Eric Radman : a Journal

Blender Scripting

Blender unique as video editor because it runs on nearly any platform and unlike DaVinci Resolve, it does not require a dedicated GPU, and is compatible with Intel GPUs.

Unused Video Files

#
# List video files not used by .blend project
#

import os
import bpy

AllScenes = bpy.data.scenes

movie_ext = ['.MP4', '.mp4', '.MOV', '.mov', '.MKV', '.mkv']
project_path = os.path.dirname(bpy.data.filepath)
files = os.listdir(project_path)
movies = set(filter(lambda fn: os.path.splitext(fn)[1] in movie_ext, files))

project_movies = set()
for scene in AllScenes:
    sequences = scene.sequence_editor.sequences_all
    for seq in sequences:
        if seq.type == 'MOVIE':
            project_movies.add(seq.filepath.strip("/"))

for fn in movies.difference(project_movies):
    print(fn)

Run from the terminal by supplying a .blend file.

#!/bin/sh -eu

scriptdir=$(dirname $0)
blender "$1" --background --python $scriptdir/blender-unused-videos.py

Timelapse

The allows a video strip to be played back at an arbitrary multiple of the original frame rate, but the result is very harsh: each frame is a new cut.

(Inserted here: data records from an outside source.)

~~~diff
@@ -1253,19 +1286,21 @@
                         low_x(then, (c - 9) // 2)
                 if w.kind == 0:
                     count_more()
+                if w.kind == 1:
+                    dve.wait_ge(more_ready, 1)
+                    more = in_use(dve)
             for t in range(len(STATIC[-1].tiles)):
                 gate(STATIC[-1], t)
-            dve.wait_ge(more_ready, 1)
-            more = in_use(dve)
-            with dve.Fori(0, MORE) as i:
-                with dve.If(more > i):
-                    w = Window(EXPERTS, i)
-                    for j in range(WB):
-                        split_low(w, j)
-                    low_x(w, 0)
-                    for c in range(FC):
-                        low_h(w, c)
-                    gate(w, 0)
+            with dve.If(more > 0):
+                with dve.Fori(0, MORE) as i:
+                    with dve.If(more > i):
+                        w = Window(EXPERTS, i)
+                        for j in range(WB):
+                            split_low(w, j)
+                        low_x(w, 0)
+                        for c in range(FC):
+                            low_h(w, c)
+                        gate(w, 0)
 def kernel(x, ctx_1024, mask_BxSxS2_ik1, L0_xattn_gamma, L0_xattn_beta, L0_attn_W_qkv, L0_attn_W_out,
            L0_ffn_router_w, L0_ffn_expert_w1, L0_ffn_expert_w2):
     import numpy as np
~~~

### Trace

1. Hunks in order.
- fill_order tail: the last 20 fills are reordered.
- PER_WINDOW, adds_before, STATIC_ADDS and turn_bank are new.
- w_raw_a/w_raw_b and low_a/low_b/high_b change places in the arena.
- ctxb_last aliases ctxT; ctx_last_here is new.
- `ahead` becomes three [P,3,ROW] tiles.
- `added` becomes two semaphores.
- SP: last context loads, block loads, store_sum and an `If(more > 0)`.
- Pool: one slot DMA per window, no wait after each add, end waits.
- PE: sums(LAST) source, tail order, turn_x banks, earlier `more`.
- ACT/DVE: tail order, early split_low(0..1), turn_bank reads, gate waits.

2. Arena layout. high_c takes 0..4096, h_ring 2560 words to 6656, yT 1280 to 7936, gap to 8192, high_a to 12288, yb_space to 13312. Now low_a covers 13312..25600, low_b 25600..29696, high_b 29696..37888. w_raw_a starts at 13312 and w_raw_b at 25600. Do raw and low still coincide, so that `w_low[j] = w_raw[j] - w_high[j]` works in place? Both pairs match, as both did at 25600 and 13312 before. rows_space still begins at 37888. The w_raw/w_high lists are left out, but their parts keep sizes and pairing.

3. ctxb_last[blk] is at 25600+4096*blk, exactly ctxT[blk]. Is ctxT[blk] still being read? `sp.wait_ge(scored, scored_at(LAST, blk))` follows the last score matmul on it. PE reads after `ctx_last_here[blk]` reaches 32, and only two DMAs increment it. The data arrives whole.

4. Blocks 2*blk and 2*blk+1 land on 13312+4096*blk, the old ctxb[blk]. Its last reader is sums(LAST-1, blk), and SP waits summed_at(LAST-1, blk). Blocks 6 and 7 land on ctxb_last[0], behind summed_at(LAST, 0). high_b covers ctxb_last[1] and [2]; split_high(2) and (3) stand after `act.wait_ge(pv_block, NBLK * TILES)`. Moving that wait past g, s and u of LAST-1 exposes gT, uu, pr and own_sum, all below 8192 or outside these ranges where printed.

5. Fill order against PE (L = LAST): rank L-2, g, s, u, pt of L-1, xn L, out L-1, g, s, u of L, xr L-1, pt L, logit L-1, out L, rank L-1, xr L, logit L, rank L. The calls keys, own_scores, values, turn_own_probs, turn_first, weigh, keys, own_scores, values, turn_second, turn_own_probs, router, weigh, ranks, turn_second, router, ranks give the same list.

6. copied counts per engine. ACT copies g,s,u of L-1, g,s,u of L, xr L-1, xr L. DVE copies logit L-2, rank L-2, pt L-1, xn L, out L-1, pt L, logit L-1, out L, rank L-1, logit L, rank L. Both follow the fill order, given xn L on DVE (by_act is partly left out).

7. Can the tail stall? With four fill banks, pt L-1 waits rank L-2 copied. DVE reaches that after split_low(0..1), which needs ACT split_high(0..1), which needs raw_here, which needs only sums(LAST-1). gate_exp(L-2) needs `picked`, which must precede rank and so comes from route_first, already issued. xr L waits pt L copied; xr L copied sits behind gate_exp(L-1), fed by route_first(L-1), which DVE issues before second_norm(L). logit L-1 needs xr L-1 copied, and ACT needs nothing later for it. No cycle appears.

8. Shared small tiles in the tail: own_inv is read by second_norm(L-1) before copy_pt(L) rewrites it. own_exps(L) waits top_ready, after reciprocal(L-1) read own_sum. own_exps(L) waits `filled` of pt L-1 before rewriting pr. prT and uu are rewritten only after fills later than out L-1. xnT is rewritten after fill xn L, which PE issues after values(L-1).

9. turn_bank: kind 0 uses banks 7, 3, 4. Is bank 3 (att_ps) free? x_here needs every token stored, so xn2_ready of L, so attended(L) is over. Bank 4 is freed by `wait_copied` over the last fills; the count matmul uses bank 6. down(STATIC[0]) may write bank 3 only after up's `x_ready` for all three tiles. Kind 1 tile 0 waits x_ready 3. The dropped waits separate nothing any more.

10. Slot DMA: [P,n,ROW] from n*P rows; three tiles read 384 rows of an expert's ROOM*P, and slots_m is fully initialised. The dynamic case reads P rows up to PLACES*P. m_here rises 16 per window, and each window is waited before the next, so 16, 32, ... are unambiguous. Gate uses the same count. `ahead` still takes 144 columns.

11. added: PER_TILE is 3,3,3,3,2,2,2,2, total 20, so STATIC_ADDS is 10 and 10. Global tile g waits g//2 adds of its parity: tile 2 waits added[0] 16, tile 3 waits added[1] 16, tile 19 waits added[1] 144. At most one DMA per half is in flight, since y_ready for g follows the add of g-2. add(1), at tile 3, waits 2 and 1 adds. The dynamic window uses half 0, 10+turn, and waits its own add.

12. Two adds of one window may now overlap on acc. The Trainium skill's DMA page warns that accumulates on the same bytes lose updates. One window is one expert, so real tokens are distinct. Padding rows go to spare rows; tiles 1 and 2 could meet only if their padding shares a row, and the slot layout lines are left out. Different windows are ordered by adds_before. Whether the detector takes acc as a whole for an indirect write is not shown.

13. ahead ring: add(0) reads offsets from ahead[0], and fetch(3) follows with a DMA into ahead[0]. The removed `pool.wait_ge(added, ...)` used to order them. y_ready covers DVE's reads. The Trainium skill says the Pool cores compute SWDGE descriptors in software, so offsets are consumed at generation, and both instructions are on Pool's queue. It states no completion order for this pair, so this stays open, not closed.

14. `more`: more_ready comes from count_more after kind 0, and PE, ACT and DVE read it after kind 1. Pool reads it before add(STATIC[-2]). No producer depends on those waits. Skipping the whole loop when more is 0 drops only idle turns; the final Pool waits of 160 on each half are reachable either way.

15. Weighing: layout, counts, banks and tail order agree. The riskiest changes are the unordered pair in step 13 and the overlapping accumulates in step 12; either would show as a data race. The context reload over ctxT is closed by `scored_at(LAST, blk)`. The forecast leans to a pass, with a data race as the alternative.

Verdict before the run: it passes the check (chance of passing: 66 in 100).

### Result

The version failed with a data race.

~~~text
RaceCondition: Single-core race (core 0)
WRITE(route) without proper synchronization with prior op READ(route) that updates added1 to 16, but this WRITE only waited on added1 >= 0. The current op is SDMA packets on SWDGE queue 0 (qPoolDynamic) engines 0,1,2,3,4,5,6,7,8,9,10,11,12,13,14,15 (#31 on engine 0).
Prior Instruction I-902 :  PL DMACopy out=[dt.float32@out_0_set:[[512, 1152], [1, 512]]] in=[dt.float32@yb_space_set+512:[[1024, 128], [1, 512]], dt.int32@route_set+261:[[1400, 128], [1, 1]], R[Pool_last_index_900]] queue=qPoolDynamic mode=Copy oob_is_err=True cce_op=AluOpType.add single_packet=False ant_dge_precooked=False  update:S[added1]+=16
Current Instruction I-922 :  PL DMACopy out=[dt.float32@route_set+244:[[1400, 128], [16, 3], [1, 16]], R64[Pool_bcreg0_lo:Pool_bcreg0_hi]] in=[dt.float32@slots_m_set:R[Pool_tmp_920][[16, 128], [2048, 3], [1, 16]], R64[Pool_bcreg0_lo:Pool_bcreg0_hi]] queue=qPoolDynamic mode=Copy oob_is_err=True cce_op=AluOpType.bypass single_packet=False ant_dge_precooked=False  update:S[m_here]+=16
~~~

To improve this we can blur several frames together to simulate a slow shutter speed.

# merge 10 frames
in="DSCF1937.MP4"
fn=$(basename $in .MP4)

ffmpeg -y -i $in -c:v huffyuv -vf tmix=frames=10:weights="1 1 1 1 1 1 1 1 1 1" -an blur_$fn.avi
ffmpeg -y -i blur_$fn.avi -c:v huffyuv -filter:v "setpts=0.1*PTS" -an 10x-$fn.avi
rm blur_$fn.avi

One advantage of using the huffyuv CODEC is that proxy generation is not needed.